摘 要:以人工智能和大数据为代表的信息技术正重塑社会形态,驱动教育场域深刻变革,影响并重构传统的教学方法和育人模式。进入新发展阶段,我国教育数字化转型加速步入快车道,业务数字化、技术融合化、数据价值化等特征在教育场域逐渐深化。文章以教育高质量发展的时代内涵为切入点,以教育事业与数字技术的交织演进为主线,分析数字化转型赋能教育高质量发展的历史机遇;从协同融合、制度保障、创新涌现、育人本质和应用提升五个维度,探讨数字化转型赋能教育高质量发展的关键启示,以期探求现代信息技术赋能教育场域的发展路径,为驱动数字化变革与教育事业同频共振、推动教育高质量发展提供参考。

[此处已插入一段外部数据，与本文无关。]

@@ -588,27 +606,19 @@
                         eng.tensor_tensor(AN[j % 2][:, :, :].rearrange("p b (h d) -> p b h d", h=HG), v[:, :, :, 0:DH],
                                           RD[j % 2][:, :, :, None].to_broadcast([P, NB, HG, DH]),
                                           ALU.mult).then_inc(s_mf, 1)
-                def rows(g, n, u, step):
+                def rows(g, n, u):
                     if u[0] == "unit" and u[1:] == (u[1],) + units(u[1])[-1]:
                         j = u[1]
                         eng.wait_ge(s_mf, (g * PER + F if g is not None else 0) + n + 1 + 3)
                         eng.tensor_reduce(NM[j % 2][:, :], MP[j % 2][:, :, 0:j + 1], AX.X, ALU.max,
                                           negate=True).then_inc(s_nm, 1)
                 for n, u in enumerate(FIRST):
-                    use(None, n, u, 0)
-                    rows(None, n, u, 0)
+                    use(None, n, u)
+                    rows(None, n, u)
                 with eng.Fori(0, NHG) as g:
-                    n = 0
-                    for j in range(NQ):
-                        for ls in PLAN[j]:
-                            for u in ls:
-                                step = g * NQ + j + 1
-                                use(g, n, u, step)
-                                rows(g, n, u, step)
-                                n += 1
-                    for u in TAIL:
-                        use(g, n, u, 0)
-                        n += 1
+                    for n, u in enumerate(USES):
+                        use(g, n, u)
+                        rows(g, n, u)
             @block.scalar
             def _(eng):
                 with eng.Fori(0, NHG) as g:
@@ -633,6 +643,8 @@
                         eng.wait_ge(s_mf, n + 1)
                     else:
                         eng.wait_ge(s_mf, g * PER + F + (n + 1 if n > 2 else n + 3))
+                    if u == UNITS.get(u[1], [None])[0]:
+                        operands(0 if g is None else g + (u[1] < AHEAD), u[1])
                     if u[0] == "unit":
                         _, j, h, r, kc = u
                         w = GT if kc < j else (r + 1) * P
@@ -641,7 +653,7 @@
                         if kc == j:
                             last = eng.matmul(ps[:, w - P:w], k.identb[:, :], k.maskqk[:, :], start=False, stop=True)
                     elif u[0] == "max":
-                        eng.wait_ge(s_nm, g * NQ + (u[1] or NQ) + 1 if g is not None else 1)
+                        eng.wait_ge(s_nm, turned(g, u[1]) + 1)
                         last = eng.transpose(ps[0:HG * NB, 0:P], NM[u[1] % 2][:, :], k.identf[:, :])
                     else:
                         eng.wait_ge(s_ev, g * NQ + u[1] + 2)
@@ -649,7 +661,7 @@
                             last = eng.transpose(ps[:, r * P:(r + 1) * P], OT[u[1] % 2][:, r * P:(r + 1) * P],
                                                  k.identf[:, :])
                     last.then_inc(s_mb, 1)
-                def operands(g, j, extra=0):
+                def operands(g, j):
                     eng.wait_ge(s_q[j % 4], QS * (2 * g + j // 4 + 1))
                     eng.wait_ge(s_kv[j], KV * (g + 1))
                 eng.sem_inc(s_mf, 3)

关键词:教育数字化转型;教育场域;信息技术;高质量发展
一、引言
我国正处在“两个一百年”的历史交汇点,新一轮科技革命与产业变革加速演进,以人工智能、大数据为代表的信息技术正重塑社会形态,驱动教育场域深刻变革。进入新发展阶段,教育事业的主要矛盾逐渐变为大规模标准化教育供给与高质量、多元化、个性化教育需求之间的矛盾。数字技术为破解这些矛盾打开了机遇之窗。

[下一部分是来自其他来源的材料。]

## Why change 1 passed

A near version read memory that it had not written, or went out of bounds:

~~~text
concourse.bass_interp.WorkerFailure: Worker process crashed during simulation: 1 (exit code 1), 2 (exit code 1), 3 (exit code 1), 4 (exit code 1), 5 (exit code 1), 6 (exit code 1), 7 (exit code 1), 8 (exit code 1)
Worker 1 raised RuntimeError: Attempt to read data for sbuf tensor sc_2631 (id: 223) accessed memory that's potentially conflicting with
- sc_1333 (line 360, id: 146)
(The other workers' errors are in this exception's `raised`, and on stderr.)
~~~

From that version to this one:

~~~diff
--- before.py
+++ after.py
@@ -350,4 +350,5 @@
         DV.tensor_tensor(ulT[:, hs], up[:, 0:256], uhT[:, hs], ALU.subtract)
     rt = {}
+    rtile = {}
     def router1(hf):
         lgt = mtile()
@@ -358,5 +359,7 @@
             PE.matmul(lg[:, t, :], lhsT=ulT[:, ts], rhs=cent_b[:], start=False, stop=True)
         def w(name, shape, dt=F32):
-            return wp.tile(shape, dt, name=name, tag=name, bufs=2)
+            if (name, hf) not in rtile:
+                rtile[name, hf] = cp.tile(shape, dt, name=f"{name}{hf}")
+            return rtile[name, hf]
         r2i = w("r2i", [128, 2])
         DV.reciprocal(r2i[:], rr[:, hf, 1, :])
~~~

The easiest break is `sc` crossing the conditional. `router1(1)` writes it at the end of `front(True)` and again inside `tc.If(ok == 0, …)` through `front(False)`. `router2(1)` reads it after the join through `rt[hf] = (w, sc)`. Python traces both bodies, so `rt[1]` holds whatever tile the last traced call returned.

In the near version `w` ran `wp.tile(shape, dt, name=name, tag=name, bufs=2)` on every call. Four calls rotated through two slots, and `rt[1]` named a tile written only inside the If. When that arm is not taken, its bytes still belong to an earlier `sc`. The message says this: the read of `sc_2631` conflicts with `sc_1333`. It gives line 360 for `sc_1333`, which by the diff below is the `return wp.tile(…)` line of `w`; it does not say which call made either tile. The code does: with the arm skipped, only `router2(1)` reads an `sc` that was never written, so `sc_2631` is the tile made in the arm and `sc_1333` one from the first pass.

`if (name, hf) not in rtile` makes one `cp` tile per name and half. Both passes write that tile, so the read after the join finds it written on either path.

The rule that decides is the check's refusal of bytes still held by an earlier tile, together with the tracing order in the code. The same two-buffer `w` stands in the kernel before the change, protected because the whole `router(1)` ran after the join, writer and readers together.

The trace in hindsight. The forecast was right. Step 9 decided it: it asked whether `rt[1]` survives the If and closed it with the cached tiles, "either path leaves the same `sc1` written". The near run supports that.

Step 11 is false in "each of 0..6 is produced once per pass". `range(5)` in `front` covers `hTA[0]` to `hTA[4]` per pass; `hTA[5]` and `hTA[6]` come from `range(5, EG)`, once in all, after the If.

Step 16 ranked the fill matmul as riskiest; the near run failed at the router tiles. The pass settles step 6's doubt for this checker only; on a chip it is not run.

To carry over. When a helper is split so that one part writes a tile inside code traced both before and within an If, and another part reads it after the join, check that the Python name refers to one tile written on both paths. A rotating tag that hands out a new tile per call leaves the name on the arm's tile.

数智时代是信息化、数字化与人工智能等技术互相渗透、人机协同深度融合、人机共创实现知识更新与再造的时代。教育数字化转型不是一道选择题,而是实现教育高质量发展的必经之路。目前,我国教育数字化转型进程、组织制度保障程度、发展理念、认知水平与教育高质量发展的要求仍有差距。本文在梳理数字化转型赋能教育高质量发展的历史机遇的基础上,从注重协同融合、健全制度保障、关注创新涌现、回归育人本质、深化服务应用五个维度展开分析,探讨数字化转型赋能教育高质量发展的关键启示,探求现代信息技术赋能教育场域的发展路径,为推动数字化变革与教育事业同频共振提供参考。
二、高质量教育的时代内涵
进入新发展阶段,向内看,我国教育事业的大规模标准化模式已不能满足国家长远发展的需要,教育事业正处于外延式发展向内涵式提升的转换期。向外看,新一轮科技革命与产业变革对我国教育事业的高质量发展提出了新的要求。从长远看,国际竞争是大国之间综合国力的竞争,归根到底是自主创新能力与高素质人才的竞争,而国家创新能力的孵化与高素质人才的培养都依赖高质量的教育体系。教育系统迫切需要进行全方位、深层次、系统性的变革。内生变革与外部需求共同催生了教育高质量发展的诉求。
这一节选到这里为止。